Greg Battle

No. 34
- Position: Linebacker

Personal information
- Born: April 14, 1964 (age 61) Long Beach, California, U.S.

Career information
- High school: Los Angeles (CA) Banning
- College: Arizona State

Career history
- 1987–1993: Winnipeg Blue Bombers
- 1994: Las Vegas Posse
- 1994: Ottawa Rough Riders
- 1995: Memphis Mad Dogs
- 1996: Saskatchewan Roughriders
- 1997–1998: Winnipeg Blue Bombers

Awards and highlights
- 2× Grey Cup champion (1988, 1990); Grey Cup MVP (1990); 3× James P. McCaffrey Trophy (1989-1991); 2× CFL All-Star (1990, 1991); 2× CFL East All-Star (1990, 1991); Second-team All-Pac-10 (1985);
- Canadian Football Hall of Fame (Class of 2007)

= Greg Battle =

American gridiron football player (born 1964)

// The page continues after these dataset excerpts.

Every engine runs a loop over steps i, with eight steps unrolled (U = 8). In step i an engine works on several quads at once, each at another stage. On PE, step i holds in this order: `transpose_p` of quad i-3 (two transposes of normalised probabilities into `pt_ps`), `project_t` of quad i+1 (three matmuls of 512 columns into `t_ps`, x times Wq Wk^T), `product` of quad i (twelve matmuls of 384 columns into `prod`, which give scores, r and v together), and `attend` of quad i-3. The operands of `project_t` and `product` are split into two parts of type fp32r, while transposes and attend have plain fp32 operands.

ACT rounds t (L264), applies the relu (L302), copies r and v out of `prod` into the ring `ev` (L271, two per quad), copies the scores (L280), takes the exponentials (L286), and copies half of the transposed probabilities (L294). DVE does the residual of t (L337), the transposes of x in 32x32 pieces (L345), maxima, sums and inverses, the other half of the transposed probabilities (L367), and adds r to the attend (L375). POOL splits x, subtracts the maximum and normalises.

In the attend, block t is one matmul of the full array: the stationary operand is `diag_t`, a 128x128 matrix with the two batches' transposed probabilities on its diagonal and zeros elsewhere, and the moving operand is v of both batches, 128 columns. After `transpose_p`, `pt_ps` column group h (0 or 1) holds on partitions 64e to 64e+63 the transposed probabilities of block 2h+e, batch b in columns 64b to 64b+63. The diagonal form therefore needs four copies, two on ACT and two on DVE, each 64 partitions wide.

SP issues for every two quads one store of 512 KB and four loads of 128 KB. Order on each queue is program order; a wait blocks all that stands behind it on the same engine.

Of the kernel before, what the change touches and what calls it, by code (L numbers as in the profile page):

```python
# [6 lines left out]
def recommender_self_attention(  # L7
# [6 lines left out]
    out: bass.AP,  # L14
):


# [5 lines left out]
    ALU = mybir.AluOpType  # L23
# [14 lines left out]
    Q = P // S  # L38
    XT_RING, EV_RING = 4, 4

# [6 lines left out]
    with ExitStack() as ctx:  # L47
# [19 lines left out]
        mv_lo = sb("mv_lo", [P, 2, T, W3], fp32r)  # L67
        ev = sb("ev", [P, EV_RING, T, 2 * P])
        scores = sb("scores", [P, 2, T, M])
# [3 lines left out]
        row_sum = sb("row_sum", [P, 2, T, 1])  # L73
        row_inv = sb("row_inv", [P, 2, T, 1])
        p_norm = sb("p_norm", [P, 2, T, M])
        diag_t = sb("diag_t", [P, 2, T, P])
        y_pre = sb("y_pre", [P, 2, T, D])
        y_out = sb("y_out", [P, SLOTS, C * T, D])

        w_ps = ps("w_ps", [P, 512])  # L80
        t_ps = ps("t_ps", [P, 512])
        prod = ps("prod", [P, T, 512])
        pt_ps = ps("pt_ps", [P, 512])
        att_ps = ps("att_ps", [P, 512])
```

Greg Battle (born April 14, 1964) is an American former professional football linebacker who played in the Canadian Football League (CFL).

He graduated from Arizona State University. He had a tryout with the Denver Broncos of the NFL but turned north to Canada in 1987.

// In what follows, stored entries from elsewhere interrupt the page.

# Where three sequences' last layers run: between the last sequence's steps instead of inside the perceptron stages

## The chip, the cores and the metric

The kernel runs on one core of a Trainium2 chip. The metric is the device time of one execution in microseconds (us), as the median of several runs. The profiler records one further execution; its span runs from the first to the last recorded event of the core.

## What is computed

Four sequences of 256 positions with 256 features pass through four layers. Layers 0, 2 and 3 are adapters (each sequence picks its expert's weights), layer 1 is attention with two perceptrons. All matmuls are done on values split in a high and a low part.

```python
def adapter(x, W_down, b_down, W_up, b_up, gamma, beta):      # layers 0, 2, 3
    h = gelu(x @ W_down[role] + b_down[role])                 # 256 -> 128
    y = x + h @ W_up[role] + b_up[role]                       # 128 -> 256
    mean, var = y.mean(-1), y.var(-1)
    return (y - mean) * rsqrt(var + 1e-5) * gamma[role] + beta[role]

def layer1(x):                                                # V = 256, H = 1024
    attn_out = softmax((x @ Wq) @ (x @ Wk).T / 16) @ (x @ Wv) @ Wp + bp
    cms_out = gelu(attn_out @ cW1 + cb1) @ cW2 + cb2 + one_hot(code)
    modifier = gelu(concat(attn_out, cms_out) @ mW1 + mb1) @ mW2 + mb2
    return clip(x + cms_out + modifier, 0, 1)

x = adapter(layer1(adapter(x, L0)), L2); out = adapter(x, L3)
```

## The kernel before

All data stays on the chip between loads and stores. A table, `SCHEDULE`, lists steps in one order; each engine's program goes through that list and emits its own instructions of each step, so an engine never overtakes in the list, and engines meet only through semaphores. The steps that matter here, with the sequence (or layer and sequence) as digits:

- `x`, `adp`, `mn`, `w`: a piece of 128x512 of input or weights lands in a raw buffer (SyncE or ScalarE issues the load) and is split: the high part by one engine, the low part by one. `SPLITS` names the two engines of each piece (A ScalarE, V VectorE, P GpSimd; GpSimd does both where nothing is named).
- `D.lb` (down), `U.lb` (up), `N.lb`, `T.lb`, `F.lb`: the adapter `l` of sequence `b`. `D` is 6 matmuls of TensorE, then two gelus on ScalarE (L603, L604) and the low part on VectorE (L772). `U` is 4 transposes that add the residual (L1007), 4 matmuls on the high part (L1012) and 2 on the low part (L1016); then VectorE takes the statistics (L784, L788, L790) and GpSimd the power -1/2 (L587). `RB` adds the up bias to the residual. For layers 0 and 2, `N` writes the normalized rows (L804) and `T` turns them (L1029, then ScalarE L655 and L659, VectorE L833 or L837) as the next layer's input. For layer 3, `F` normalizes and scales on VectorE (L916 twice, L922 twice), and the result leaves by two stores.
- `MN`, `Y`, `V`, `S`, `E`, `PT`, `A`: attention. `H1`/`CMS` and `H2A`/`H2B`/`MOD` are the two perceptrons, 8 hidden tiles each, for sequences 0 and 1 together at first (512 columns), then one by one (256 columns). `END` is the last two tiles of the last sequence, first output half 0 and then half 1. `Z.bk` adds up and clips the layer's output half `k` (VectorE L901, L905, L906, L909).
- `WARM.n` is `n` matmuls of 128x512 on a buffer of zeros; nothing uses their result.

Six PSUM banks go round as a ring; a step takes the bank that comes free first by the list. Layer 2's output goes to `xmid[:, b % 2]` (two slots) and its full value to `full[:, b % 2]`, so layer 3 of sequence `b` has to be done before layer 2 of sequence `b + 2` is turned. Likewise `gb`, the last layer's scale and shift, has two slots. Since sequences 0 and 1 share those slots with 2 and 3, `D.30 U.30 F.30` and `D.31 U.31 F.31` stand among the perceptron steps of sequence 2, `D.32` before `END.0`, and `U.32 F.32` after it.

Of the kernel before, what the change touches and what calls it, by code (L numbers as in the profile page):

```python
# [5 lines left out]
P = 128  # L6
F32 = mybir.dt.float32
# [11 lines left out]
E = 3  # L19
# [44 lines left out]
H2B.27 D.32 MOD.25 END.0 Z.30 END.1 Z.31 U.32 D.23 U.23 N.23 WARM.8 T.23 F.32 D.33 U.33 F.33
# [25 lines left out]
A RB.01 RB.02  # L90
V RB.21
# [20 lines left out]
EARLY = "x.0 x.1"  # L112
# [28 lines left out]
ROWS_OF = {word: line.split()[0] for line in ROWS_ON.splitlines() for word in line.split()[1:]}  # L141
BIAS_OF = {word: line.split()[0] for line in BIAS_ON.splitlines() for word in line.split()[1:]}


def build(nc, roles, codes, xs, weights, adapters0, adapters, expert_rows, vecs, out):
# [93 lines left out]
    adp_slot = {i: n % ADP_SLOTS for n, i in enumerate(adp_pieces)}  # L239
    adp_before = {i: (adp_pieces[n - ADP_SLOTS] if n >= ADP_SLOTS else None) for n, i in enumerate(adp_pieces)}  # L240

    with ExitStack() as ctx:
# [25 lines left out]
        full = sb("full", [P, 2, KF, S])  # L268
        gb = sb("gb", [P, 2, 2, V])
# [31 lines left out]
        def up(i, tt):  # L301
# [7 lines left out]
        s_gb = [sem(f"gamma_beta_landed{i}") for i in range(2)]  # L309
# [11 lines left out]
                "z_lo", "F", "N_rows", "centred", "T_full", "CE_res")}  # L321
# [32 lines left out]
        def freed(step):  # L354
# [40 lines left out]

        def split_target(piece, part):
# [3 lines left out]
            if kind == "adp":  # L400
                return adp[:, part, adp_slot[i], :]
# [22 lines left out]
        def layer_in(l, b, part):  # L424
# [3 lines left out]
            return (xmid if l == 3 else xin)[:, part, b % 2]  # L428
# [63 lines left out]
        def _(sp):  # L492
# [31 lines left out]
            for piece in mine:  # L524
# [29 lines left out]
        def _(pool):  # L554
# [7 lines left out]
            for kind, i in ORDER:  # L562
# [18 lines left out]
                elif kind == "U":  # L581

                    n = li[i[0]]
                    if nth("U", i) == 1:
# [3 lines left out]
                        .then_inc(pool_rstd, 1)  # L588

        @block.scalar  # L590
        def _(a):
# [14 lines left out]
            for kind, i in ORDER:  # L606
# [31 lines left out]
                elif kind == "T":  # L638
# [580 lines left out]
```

He won two CFL Outstanding Defensive player awards in his career, 1990 and 1991, and helped the Winnipeg Blue Bombers to two Grey Cup victories in 1988 and 1990. He finished his career third in the CFL for career defensive tackles with 766. He was named one of the All-Time Blue Bomber Greats. As a senior, Battle accumulated 147 tackles and took home Honorable Mention All-America honors from the Associated Press. He was chosen the Eastern Division outstanding defensive player three times (1989, 1990 and 1991) and the CFL's top defensive player in 1990 and 1991. He was named the Grey Cup's defensive MVP in 1990, when he recorded four tackles and two interceptions, returning one for a 56-yard touchdown in a 50–11 victory over the Edmonton Eskimos. During the game one sports caster jokingly asked if he could nominate Battle for most outstanding offensive player due to his interceptions. During his time in the CFL he was known for his Pass coverage skills, and outstanding speed.

Battle also briefly played for the Las Vegas Posse in 1994 and the Ottawa Rough Riders in the same season, the Memphis Mad Dogs in 1995 and the Saskatchewan Roughriders in 1996 before returning to the Blue Bombers for his two final seasons.

In 2007, Battle was inducted into the Canadian Football Hall of Fame.